Music is in my family.
My grandmother was a wonderful singer, my brother is a professional musician, and my cousin works in music management. Music has been around me since I can remember, dancing to Leo Sayer and Queen on my dad’s stereo, lying awake on warm nights listening to ELO and the Moody Blues drift upstairs to my childhood room, sweet melodies in the golden darkness. Later I formed my own tastes, posters on my walls, teenage screams at concerts past, Walkman almost permanently on. I was even, and this is the absolute truth, at the concert where Duran Duran filmed ‘The Reflex’ video. I still remember Simon LeBon announcing ‘We’re going to make a video’ and the whole place losing its collective mind, myself included.
I like a fairly broad range of music and still love going to live shows – the last one I went to, and enjoyed immensely, was the Ginger Wildheart 50th Birthday Bash. We took our daughter to her first live concert when she was five. It was Slash, and she got to go backstage and then onstage (courtesy of her uncle playing in the opening band). She and I danced together as Slash played his iconic guitar riff from ‘Sweet Child Of Mine’ just metres away from us, my own sweet child clinging to me. That was an experience that will always stay with me, one perfect moment in time.
There is a piece of music I particularly love to listen to while I’m writing. In fact, I’m listening to it now. Sure, I usually have Itunes on in the background, often on shuffle. But sometimes I play this piece, over and over, on repeat. It’s the second movement of Beethoven’s 7th Symphony – if you’ve seen The King’s Speech (and if you haven’t, you should – it’s an amazing film) you’ll recognise it as the music playing while the King reads his famous speech.
They say that in times past, classical composers were the rock stars of their day. And this piece of music makes me imagine how it would have been, sitting in a darkened theatre centuries ago. The gleam of silk and jewels, gold trim on the boxes, candle wax scent in the perfumed air. Or perhaps listening to it played in a private salon, the home of someone wealthy enough to command a performance for friends. It is music to dream to, bittersweet longing woven into the notes.

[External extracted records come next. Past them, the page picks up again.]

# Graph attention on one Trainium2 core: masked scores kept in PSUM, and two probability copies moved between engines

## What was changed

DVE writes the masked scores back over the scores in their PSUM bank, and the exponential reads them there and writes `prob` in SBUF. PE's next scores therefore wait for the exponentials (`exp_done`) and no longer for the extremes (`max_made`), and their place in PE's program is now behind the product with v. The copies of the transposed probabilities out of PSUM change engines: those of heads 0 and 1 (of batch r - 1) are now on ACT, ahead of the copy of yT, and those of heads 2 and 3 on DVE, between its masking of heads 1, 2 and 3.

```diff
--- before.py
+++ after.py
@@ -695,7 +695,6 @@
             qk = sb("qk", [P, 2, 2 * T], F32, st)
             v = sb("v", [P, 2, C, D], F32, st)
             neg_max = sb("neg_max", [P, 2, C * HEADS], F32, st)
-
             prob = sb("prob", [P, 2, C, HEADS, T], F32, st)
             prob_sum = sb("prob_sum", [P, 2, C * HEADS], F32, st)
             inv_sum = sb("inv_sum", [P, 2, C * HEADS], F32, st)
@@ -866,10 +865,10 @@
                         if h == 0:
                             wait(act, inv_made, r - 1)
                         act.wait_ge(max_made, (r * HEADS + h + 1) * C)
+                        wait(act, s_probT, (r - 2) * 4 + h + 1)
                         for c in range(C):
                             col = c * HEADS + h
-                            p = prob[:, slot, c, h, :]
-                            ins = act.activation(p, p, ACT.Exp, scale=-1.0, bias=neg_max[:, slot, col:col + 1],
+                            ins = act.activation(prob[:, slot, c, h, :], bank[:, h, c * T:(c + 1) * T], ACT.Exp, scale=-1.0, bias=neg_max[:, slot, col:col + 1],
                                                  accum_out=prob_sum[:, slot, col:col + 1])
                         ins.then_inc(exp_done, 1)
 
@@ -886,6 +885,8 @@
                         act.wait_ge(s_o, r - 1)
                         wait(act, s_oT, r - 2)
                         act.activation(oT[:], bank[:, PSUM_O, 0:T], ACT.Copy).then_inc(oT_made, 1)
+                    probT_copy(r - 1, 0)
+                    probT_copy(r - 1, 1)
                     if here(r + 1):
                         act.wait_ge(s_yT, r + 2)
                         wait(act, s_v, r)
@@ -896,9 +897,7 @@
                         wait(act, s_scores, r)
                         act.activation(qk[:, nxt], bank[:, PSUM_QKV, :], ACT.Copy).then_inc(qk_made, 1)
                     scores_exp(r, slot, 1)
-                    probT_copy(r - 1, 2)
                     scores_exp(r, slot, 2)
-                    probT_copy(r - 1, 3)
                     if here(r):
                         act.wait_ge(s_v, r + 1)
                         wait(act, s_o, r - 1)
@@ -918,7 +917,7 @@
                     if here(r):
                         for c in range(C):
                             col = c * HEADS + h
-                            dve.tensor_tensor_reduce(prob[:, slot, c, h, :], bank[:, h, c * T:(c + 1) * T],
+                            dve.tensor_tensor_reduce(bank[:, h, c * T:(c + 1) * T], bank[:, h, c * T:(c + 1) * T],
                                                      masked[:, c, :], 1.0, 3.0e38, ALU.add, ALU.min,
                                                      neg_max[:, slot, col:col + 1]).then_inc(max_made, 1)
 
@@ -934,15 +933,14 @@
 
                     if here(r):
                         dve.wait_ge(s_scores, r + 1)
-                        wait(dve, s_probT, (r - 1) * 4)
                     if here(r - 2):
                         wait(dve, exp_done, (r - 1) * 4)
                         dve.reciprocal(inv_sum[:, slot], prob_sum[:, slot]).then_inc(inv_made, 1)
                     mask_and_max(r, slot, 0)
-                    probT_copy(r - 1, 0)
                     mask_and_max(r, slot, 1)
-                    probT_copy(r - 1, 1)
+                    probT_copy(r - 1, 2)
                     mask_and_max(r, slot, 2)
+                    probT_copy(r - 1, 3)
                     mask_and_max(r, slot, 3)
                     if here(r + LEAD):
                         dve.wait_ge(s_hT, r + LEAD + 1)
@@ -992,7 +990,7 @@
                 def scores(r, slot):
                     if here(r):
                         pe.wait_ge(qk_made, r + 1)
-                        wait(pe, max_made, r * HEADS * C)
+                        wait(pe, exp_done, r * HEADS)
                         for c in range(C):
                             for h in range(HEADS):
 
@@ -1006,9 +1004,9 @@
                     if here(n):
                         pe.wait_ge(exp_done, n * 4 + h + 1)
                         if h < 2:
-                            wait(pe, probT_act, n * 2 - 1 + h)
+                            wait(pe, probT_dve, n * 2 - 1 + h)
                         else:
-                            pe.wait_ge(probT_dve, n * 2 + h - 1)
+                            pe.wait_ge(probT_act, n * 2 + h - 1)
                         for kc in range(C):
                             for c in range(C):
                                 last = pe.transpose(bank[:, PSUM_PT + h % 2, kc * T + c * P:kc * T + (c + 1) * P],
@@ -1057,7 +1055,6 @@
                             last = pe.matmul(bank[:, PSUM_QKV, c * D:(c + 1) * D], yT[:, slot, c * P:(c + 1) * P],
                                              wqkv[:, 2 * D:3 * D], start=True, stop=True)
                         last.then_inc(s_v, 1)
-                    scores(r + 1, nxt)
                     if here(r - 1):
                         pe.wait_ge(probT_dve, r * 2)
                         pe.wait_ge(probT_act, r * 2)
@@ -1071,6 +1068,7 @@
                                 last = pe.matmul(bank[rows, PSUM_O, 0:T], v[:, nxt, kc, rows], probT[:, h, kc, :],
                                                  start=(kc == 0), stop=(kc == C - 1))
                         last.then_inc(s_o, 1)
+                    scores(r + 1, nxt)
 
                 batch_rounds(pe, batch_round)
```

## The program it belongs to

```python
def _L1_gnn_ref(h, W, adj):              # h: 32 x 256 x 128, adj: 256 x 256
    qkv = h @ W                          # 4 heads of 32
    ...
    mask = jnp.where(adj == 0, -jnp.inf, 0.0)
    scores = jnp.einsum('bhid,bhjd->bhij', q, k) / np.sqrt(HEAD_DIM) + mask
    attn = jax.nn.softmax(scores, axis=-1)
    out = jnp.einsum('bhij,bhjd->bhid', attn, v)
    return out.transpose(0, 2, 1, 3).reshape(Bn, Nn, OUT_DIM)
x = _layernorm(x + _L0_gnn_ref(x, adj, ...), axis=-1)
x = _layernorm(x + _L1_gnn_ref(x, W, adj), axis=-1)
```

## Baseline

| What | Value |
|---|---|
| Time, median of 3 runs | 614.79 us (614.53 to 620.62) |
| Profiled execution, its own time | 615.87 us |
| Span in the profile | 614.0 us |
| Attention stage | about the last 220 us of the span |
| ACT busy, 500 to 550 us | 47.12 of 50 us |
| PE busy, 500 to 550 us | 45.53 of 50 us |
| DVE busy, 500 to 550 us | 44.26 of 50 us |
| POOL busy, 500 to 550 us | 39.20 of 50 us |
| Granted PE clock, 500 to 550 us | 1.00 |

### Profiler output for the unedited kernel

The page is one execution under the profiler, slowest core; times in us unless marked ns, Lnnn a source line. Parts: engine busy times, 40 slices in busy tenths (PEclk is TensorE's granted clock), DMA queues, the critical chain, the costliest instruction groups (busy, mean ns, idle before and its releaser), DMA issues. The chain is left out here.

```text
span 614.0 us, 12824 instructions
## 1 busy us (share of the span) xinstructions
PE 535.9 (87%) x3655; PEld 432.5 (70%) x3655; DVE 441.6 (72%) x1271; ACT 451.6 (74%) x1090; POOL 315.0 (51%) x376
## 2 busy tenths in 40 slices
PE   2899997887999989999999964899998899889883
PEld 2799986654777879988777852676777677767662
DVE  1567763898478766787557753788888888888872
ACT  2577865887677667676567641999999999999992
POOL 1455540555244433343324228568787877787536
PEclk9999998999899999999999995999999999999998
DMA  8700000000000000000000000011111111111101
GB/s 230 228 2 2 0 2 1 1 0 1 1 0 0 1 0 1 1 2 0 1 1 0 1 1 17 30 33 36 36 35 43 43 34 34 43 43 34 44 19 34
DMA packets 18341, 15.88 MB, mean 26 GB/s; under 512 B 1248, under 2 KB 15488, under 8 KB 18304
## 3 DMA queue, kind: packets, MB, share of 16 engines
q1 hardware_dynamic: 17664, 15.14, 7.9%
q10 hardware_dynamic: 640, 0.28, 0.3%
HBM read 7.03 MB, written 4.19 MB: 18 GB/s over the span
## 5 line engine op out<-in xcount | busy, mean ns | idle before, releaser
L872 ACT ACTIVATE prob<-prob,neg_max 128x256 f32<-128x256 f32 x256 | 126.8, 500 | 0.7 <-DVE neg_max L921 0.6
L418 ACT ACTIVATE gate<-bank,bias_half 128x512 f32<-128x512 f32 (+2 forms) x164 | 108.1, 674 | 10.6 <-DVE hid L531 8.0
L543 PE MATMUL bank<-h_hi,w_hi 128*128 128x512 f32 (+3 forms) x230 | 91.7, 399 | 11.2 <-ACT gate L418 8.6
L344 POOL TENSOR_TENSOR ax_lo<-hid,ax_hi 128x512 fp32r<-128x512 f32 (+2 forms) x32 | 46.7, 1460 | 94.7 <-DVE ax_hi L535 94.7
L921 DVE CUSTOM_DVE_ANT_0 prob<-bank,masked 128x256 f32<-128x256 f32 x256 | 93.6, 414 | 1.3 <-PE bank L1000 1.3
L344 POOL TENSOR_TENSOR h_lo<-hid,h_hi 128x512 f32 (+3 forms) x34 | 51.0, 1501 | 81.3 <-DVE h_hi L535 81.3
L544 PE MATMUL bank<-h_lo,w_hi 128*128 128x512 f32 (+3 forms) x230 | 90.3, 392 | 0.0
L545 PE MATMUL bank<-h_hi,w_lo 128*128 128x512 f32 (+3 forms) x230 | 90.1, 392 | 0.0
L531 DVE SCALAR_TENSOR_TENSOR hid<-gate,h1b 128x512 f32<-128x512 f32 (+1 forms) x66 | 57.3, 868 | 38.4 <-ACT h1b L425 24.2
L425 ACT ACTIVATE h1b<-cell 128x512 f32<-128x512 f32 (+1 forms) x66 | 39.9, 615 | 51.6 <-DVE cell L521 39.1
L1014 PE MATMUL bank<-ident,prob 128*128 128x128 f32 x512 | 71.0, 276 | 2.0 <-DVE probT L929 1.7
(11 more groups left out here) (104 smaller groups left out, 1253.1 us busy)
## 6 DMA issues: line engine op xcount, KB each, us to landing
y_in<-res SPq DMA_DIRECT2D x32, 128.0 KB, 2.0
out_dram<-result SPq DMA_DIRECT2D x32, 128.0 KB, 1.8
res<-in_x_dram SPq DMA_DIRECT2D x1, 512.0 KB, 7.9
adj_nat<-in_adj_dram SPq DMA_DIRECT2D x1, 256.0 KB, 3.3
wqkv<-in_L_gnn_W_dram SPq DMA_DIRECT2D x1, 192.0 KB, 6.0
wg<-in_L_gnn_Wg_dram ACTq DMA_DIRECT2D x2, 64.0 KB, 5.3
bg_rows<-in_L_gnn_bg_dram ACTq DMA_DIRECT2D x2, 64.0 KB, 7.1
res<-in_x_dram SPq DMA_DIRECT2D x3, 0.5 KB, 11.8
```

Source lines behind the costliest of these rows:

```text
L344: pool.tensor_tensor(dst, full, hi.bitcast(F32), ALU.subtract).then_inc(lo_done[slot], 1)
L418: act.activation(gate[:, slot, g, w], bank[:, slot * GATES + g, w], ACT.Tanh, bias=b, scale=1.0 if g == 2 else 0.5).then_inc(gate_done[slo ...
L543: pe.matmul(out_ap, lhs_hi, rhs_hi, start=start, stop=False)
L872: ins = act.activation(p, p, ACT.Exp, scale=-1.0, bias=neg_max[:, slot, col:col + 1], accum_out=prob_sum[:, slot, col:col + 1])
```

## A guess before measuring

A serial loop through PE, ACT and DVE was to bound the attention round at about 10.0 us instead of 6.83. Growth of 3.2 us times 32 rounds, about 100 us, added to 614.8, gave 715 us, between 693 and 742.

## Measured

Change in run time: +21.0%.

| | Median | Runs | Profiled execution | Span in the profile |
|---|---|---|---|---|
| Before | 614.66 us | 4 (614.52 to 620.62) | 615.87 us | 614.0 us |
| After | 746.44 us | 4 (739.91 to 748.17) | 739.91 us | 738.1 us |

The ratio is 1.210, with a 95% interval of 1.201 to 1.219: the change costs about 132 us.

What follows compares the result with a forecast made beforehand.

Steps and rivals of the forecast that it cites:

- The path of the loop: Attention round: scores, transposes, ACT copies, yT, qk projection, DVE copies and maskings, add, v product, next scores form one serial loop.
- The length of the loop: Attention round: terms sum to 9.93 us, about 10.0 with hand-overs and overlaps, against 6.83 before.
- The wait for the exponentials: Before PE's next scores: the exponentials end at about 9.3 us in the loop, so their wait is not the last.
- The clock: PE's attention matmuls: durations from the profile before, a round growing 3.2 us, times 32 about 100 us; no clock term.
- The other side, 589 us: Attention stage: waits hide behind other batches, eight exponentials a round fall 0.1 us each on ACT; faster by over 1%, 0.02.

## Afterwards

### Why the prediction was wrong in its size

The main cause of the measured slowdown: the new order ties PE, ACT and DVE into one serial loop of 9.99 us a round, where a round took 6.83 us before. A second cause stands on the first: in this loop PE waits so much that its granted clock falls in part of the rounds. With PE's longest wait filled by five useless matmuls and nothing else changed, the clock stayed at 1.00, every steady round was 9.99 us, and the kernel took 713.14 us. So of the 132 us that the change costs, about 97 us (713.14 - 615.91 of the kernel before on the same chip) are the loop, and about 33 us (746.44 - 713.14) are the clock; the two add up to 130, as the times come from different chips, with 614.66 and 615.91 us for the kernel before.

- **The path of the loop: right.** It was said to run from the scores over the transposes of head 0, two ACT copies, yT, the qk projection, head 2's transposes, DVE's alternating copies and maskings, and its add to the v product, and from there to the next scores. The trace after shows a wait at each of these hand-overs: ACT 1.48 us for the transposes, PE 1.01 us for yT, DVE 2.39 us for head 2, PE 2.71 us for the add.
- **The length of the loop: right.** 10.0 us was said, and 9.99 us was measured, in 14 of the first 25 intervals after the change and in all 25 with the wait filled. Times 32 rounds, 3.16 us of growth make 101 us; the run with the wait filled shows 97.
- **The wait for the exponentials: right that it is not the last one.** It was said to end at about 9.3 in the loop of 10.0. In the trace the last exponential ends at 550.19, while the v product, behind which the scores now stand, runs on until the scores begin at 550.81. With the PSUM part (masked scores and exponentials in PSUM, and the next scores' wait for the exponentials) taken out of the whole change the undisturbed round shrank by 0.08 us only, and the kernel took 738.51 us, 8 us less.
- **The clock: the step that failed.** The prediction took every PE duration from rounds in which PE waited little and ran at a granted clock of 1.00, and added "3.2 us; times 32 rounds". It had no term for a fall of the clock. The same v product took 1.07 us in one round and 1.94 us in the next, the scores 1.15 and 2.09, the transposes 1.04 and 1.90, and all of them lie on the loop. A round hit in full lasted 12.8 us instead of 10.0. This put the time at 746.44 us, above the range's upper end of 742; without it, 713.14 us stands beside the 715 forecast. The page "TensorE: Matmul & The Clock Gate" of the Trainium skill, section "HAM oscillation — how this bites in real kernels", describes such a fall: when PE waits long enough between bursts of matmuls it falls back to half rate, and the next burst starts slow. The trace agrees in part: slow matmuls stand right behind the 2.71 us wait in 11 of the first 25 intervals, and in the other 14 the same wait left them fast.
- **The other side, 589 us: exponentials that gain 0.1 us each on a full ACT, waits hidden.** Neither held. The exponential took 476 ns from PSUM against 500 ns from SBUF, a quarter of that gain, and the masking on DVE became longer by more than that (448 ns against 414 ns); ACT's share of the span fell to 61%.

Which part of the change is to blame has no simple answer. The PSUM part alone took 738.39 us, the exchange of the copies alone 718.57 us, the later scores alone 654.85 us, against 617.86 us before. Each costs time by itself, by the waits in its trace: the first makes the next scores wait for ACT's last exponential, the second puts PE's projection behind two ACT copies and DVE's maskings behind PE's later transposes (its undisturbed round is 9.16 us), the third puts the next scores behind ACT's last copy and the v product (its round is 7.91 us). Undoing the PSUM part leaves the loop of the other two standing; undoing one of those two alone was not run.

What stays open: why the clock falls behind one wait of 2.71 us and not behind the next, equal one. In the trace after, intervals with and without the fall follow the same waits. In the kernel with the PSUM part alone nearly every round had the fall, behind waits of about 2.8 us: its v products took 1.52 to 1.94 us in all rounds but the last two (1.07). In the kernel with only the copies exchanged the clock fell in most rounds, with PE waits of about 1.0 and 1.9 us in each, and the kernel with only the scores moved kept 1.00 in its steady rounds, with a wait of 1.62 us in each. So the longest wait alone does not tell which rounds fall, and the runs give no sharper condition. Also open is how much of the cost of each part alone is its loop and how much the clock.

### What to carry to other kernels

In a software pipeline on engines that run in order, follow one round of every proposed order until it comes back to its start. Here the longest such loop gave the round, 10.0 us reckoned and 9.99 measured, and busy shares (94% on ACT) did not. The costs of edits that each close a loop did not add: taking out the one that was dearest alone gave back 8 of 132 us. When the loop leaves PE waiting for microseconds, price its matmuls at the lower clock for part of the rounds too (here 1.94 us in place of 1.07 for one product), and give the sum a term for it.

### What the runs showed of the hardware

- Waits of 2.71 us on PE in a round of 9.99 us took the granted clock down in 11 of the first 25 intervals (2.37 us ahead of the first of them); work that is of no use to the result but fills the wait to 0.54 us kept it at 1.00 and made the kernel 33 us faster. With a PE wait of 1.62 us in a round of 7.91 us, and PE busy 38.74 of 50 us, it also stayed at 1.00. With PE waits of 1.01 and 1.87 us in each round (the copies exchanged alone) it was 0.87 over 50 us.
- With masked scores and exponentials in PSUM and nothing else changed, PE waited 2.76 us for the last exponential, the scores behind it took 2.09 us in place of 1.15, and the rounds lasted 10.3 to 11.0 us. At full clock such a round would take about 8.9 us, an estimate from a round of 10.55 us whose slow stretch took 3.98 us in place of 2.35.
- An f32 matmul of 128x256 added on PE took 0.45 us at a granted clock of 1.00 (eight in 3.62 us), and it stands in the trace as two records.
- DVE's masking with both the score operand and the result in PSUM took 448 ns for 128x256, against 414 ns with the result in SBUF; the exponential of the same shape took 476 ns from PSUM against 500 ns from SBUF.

That’s my interpretation, of course. And that’s the great thing about music. There are some bands and genres that I’m never going to like, whereas other people might look at my own musical tastes and shake their heads. But while it appeals to each of us in a different way, music is something common to the human experience as a whole. Its origins lie somewhere entwined with our own, an ever-changing soundtrack to our history.
Great music moves us – to dance, to scream, to tears. So what moves you? What songs form the soundtrack to your own life?